In the cytoplasm, short-chain alcohol dehydrogenase encoded by ABA-DEFICIENT 2 (ABA2) converts xanthoxin to abscisic aldehyde, which is finally oxidized to abscisic acid by AAO3 [34]. The AAO3 candidate gene (MsG0580029491.01) was up-regulated, and its expression was higher in the later stage of seed development, which is consistent with the results of previous studies [35].

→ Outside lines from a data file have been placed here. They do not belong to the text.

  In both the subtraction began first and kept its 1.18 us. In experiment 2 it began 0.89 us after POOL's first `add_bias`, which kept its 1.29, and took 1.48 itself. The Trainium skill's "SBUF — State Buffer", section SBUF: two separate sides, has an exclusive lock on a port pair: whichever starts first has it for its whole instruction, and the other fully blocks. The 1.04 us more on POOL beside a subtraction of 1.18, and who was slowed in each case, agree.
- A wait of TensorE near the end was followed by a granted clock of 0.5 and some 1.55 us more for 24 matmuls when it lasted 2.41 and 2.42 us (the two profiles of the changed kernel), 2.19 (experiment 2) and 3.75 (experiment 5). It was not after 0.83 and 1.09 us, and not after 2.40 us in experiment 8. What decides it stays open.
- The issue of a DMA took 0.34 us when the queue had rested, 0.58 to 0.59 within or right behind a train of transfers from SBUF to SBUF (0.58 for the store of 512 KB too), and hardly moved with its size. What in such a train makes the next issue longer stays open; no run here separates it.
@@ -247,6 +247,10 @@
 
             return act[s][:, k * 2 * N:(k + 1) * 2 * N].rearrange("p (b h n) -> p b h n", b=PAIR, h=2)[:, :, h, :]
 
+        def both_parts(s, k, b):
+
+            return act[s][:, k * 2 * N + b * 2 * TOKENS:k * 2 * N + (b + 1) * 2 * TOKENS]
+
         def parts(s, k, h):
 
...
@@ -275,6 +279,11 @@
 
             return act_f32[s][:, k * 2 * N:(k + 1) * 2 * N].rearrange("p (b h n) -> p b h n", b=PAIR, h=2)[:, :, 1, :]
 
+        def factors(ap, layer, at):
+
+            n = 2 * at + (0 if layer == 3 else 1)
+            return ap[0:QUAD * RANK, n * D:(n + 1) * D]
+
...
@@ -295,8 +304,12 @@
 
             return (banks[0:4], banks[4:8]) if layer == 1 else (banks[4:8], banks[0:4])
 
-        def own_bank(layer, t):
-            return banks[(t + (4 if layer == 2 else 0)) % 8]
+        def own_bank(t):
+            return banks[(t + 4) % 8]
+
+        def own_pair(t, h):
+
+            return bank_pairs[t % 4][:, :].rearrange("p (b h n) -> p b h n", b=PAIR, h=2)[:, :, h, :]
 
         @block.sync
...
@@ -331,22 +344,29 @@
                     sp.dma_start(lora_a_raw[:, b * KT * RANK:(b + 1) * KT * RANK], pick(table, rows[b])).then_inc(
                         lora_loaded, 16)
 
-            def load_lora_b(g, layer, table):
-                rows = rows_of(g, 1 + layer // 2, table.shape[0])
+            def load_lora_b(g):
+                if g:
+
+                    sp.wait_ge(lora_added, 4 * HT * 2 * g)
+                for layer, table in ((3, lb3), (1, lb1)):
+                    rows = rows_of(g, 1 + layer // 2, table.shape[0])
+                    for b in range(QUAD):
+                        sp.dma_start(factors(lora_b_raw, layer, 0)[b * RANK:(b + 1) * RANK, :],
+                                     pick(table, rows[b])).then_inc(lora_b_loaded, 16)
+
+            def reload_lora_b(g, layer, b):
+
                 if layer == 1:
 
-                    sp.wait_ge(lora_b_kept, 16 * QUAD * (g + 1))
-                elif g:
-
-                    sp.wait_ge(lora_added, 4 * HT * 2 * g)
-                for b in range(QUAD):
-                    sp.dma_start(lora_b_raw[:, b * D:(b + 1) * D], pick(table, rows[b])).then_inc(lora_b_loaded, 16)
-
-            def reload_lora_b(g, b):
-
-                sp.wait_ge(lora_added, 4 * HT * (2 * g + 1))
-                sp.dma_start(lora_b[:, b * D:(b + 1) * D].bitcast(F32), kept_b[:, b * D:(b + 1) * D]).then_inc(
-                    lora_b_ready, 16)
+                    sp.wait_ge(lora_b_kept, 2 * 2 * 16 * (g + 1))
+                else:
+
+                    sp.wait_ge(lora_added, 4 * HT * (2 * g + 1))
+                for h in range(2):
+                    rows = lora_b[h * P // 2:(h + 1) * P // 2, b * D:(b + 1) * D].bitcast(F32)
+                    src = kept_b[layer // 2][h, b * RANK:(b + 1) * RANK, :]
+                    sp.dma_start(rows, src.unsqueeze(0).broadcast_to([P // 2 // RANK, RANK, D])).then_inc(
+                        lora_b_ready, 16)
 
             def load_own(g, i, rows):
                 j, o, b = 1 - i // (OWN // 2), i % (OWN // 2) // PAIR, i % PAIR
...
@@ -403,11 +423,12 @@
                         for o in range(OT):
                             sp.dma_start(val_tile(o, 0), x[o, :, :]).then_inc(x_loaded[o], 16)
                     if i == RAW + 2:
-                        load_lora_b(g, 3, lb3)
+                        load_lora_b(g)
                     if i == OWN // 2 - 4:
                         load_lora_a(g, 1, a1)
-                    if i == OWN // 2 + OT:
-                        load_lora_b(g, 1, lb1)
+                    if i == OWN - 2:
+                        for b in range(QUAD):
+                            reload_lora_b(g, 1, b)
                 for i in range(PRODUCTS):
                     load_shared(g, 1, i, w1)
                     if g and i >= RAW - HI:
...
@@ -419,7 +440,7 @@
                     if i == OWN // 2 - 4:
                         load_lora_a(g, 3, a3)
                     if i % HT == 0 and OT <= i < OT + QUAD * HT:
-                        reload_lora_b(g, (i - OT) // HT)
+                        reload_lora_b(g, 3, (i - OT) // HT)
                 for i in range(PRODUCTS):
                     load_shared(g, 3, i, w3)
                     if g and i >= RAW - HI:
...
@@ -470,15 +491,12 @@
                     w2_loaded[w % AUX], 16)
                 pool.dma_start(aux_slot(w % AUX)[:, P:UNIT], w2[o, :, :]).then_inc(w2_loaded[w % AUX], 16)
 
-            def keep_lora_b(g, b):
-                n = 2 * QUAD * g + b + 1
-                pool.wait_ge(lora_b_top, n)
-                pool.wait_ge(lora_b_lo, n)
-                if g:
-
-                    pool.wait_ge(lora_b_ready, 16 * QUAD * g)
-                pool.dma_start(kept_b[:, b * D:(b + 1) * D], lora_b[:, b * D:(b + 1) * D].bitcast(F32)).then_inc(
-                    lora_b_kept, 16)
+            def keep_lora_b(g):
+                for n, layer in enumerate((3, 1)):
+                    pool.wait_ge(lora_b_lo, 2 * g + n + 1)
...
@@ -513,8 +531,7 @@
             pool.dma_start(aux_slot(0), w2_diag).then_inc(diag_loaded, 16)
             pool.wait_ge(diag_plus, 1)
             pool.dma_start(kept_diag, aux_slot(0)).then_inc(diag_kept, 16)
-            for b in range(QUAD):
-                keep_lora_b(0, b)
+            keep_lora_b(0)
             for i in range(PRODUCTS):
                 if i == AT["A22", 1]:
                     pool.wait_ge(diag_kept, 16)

There are two main types of ABA catabolism. One is the decomposition of ABA into DPA-4-O-β-D-glucoside (DPAG), in which cytochrome P450 monooxygenase encoded by CYP707A acts as a catalyst [36]; the other is the glycosylation of ABA by UDP-glucosyltransferase encoded by UGT71C5 to form ABA-glucose ester (ABA-GE), which is the inactive form of ABA. β-glucosidases encoded by AtBG1/2 can convert ABA-GE to active ABA when needed by the plant [37]. The three CYP707A candidate genes identified in this study were highly expressed in the middle and later stages of seed development, and one AtBG1 and two AtBG2 candidate genes were highly expressed in the early stage of seed development. ABA might maintain a suitable internal environment for seed development in the early stage of seed development through a flexible transformation mechanism involving a cycle of β-glucosidases encoded by AtBG1/2 and UDP-glucosyltransferase encoded by UGT71C5. However, in the later stage of seed development, the seeds mainly depend on CYP707A to completely decompose the redundant ABA, which makes the seeds mature and dormant [38].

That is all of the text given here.